Die Ziele des Dienstleistungs- oder Servicemanagements können nur erreicht werden, wenn die spezifischen Kundenanforderungen an die Erringung von Dienstleistungen und Services bekannt sind – und auch erfüllt werden. Wichtig – hierbei handelt es sich weniger um Erwartungen an das eigentliche Kernprodukt, sondern vielmehr um das Kundenerlebnis am jeweiligen Kontaktpunkt, d.h. Verkauf, Beratung, Betreuung, Freundlichkeit, Service, Prozessdesign, Logik, Zugänglichkeit, Verfügbarkeit, Verständlichkeit, etc…

GAP-Modell für Servicequalität, Parasuraman/Zeithaml/Berry (1985)
GAP-Modell für Servicequalität, Parasuraman/Zeithaml/Berry (1985)

Aus verschiedenen wissenschaftlichen Modellen und Methoden zur Erhebung von Kundenerwartungen zeichnet sich das GAP-Modell durch seine Akzeptanz in der Wirtschaft aus.

Das GAP-Modell dient zur Strukturierung der Qualitätsdefinition aus der Perspektive von Firmen als Anbieter sowie Kunden als Empfänger von Services und Dienstleistungen.
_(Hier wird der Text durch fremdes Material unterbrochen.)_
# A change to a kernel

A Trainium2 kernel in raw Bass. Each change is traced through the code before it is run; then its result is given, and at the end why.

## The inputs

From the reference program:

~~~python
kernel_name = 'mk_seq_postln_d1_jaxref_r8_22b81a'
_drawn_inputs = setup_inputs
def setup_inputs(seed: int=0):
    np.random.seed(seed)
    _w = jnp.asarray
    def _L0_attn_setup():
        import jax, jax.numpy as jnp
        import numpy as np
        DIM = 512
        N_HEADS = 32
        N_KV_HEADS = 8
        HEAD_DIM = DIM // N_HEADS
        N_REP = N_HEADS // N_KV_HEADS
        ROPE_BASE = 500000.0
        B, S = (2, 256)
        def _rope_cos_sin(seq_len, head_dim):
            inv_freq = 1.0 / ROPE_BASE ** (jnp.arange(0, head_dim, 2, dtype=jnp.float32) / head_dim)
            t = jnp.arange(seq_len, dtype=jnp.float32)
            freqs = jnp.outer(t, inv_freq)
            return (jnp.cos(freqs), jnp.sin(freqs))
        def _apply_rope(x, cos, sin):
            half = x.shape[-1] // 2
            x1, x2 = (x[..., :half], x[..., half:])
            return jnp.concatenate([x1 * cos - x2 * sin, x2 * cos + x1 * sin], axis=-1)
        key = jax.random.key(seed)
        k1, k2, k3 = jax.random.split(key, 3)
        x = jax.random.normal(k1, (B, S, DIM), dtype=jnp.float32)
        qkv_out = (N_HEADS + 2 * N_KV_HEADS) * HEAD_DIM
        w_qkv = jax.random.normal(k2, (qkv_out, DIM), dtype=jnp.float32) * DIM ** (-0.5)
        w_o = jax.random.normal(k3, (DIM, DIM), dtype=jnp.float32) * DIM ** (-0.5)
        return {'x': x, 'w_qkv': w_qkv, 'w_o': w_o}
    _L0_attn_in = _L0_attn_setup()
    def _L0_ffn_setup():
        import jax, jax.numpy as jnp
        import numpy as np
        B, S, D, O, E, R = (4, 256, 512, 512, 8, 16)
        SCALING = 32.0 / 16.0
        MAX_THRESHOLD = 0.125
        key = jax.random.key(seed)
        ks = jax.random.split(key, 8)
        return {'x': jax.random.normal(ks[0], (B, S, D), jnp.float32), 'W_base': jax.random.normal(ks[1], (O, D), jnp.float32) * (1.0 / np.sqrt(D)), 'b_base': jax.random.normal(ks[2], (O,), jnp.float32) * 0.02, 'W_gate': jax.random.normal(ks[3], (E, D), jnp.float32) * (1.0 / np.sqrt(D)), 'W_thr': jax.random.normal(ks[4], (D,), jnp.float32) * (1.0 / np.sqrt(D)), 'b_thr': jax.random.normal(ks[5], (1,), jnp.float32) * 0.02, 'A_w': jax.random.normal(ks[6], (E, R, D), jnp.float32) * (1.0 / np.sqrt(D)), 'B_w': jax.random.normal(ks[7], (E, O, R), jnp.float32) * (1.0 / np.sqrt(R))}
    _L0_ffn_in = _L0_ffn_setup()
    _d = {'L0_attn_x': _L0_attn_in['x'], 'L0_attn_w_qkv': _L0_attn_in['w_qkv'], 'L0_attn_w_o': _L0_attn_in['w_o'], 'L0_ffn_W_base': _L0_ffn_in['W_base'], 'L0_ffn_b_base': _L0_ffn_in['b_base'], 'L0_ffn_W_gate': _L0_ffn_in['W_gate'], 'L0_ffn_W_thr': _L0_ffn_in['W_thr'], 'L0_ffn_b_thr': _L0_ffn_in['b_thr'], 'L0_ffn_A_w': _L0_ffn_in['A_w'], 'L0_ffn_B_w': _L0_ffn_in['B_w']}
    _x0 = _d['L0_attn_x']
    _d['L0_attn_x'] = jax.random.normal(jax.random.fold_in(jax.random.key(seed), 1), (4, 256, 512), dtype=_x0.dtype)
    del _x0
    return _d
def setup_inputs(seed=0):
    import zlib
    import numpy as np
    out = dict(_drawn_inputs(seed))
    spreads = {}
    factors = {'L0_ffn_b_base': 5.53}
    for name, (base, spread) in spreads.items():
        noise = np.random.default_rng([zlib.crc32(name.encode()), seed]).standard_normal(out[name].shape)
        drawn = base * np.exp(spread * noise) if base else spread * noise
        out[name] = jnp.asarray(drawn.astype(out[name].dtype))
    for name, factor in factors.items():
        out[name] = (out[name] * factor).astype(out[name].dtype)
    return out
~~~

Aus den einzelnen GAP-Stufen werden Diskrepanzen im Servicedesign sichtbar, welche sich aus der Sicht des Kunden in der Summe als Missverhältnis zwischen erwarteter und erlebter Service-Erbringung zeigen.

…selbstverständlich mit potenzieller Auswirkung auf Kundenzufriedenheit und -treue.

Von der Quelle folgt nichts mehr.